Remember why you started. I was born in Kuala Lumpur, Malaysia, and left home at age 19 to study in Australia and later worked in Singapore before coming to Montreal to study marketing at Concordia University as an exchange student. I fell in love with Canada and after my schooling was complete, returned to Canada as an immigrant. After spending 10 years working in marketing for several high-tech companies, including BlackBerry and Sony, I felt the time was right to start my own business and pursue my passions. After a lot of soul-searching, I narrowed down my choices, focusing on my keen interest in the natural organic skincare industry.

Throughout my life, I spent hours researching natural ingredients online and visiting specialty stores. With my educational and business background, I would scour the internet studying successful marketing campaigns and eco-friendly packaging of beauty products. I knew that if marketed correctly, I could launch my company with one item.

As a lifelong sufferer of a rare genetic skin disorder called ichthyosis, which is characterized by severely dry skin, I tried every solution when I was young to help soothe my dry skin and read everything I could on how the skin works.

It’s a horrible skin disorder. While I don’t have a serious problem any more, when I was a young child, I remember kids laughing at me.

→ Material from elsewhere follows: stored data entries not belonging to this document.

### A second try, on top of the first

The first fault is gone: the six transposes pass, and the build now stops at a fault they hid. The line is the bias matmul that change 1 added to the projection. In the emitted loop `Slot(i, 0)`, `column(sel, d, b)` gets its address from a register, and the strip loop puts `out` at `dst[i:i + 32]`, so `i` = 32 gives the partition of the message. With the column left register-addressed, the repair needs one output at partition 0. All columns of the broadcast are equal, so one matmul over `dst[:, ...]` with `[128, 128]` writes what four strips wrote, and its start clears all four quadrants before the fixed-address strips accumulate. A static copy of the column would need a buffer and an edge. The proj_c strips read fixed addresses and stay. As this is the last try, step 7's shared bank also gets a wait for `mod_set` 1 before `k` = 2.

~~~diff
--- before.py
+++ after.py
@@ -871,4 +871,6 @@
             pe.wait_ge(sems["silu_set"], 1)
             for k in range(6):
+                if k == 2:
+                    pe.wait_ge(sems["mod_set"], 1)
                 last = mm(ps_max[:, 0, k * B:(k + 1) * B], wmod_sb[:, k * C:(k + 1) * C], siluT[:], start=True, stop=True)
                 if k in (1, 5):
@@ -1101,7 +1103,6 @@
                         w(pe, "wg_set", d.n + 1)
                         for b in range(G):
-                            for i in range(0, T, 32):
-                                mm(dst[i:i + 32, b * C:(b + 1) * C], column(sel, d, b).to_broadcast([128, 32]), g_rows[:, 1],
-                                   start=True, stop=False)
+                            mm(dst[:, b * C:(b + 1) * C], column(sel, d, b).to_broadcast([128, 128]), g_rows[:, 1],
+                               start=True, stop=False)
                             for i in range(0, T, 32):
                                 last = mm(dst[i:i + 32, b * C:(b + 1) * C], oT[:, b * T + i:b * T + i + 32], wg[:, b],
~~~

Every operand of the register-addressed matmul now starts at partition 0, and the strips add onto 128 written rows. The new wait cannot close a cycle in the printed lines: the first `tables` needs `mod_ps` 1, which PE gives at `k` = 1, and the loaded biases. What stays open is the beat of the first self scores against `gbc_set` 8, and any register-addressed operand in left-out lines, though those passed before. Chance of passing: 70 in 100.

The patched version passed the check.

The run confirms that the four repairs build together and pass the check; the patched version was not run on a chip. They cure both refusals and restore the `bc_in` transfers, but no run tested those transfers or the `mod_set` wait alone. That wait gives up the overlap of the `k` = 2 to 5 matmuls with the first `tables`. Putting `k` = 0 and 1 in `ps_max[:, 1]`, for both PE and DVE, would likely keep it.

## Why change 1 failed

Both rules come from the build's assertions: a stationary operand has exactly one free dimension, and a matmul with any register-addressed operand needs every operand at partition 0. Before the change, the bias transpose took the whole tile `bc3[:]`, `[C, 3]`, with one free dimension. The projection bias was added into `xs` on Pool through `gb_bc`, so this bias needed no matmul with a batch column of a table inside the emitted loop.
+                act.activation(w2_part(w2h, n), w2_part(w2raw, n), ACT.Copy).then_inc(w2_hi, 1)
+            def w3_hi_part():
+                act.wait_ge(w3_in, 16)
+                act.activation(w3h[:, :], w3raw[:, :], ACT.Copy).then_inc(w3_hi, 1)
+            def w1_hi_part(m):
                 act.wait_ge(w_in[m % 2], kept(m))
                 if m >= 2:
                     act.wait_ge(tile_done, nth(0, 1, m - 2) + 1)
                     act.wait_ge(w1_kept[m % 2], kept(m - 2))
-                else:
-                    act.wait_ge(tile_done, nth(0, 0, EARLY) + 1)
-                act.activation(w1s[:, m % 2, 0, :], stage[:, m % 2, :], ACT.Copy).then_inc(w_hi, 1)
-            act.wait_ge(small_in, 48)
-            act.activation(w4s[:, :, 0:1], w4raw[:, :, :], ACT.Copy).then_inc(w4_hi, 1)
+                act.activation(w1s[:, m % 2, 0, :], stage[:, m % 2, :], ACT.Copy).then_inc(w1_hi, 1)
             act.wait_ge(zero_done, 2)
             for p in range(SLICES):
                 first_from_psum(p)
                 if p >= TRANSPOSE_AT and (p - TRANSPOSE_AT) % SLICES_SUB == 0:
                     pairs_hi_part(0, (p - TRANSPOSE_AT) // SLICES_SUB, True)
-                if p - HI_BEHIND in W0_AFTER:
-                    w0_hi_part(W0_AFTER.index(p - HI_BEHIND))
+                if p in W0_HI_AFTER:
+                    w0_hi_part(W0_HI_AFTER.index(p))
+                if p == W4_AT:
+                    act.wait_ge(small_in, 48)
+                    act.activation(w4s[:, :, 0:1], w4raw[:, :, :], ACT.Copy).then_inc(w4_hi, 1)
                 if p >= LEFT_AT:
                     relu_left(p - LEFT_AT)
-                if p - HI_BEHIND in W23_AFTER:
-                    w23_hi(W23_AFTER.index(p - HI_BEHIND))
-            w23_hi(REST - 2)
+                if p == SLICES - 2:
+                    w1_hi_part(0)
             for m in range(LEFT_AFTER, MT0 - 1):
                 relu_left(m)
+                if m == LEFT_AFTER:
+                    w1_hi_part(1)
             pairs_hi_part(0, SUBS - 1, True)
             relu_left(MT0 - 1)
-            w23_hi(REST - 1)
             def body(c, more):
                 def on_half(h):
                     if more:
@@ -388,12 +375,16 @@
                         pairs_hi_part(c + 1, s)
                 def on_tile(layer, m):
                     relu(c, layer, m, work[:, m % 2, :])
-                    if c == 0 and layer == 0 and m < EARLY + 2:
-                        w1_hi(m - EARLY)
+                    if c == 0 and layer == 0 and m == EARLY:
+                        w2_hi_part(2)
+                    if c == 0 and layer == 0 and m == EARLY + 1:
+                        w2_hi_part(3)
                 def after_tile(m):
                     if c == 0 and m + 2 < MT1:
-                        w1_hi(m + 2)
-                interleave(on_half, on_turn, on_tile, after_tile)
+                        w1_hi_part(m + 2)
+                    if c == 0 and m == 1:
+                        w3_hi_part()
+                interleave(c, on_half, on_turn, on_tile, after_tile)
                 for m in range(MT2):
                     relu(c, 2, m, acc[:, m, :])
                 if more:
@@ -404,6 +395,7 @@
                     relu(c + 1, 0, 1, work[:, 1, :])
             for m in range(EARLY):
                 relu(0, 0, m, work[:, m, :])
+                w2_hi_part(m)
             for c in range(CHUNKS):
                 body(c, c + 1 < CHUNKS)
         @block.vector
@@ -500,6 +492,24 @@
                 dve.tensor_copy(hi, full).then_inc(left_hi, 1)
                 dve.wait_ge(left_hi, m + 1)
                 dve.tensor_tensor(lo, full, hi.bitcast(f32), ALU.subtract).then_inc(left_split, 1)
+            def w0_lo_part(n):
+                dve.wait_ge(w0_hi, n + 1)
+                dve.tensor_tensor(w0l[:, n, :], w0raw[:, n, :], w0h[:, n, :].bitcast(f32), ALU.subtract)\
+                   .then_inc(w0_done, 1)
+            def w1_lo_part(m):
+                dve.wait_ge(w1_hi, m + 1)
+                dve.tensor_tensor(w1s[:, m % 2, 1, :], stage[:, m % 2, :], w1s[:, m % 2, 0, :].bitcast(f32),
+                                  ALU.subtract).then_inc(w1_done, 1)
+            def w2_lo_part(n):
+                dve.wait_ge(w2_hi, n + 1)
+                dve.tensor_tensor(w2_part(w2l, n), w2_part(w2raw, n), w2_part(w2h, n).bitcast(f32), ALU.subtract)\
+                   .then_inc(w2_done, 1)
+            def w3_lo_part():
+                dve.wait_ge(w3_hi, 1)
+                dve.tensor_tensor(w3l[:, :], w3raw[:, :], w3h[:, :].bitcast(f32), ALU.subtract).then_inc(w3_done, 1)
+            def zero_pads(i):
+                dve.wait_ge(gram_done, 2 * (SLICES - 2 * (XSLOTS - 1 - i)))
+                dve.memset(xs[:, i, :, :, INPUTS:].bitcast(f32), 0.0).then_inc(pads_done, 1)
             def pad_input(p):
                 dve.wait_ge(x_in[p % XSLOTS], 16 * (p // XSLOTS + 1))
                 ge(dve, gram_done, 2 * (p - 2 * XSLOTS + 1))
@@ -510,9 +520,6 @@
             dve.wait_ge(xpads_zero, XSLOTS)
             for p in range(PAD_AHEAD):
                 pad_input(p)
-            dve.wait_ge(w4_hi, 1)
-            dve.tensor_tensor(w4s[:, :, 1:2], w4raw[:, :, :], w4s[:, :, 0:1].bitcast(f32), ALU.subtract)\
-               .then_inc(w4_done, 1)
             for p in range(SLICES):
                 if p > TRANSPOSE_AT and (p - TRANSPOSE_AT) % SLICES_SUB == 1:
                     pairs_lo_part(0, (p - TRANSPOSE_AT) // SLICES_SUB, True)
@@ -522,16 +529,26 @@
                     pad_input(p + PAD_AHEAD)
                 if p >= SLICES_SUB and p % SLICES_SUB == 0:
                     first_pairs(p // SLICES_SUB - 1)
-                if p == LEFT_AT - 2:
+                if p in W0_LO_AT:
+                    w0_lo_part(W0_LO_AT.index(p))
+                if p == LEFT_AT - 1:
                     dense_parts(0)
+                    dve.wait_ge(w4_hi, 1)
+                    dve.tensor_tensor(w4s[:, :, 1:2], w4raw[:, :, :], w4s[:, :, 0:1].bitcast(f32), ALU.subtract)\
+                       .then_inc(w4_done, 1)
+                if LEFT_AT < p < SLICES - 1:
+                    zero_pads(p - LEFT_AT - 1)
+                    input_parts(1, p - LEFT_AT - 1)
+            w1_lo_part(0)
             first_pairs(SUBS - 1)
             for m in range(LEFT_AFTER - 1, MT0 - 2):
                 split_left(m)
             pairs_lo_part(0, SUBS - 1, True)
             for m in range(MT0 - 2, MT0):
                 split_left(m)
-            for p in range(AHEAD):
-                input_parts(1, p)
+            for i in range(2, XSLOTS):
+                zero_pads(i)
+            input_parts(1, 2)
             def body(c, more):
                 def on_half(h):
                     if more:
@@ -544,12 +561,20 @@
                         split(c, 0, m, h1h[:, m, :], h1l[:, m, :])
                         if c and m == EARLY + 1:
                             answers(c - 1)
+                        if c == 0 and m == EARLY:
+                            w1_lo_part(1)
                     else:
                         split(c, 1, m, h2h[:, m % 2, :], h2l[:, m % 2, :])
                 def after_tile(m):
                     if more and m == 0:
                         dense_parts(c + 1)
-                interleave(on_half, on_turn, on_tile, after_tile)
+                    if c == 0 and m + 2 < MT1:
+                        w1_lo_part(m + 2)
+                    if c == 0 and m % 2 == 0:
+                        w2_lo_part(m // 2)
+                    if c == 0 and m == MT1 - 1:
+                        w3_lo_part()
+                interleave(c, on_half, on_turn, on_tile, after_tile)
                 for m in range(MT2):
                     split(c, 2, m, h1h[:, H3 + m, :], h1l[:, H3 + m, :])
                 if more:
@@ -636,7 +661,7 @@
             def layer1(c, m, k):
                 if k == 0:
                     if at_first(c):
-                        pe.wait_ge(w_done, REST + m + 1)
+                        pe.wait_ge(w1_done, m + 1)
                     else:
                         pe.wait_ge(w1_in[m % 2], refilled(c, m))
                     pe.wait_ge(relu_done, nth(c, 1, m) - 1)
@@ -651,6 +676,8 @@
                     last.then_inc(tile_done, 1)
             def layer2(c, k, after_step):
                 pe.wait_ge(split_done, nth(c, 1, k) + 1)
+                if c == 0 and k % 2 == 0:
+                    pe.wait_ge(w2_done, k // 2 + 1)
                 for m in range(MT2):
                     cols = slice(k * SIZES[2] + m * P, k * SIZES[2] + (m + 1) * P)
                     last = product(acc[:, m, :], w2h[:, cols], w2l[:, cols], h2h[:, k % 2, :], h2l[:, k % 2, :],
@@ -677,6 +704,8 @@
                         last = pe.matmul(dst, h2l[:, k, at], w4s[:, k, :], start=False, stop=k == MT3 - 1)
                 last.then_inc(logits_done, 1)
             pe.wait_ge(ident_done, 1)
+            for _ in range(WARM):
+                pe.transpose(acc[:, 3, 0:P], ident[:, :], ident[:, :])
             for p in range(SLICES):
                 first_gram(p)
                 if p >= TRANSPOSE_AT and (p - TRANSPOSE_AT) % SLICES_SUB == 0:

Growing up, I tried every chemical peel and exfoliant out there to make my skin look as normal as possible.

My parents were both entrepreneurs: They owned a chain of video stores and a karaoke bar and also ran a successful manufacturing company. My parents never had a 9-to-5 job, but wanted their children to take a more traditional path of getting a degree, a job and climbing the corporate ladder.

To own your own business, you have to love what you’re doing because you’ll be spending hundreds of thousands of hours on it to be at the top of your game.

Joy Yap sits on a step of a home surrounded in natural wood, stone

Ensure your brand has a greater purpose.

An avid diver, I became a passionate advocate of environmental conservation when I experienced the deterioration of the ocean.

I donate a portion of my sales to Sea Shepherd Conservation Society, an international non-profit, marine wildlife conservation organization.

Pretty soon, we will be swimming in plastics rather than sea life. I love the ocean, it is the lifeblood of planet Earth and humankind and I want our company to do our part.

My motto

I believe that we all have a purpose on Earth; we all have a gift, something unique we are meant to give back to the world. It should be our life’s purpose to find what that is and go for it. It is with this belief that I created Wyld. Wyld stands for What You Love Doing and being a Wyld one means you’re uniquely you—fearlessly charting your own course in life and relentlessly pursuing what sets your soul on fire. I hope to inspire others to live fully the life that they truly deserve.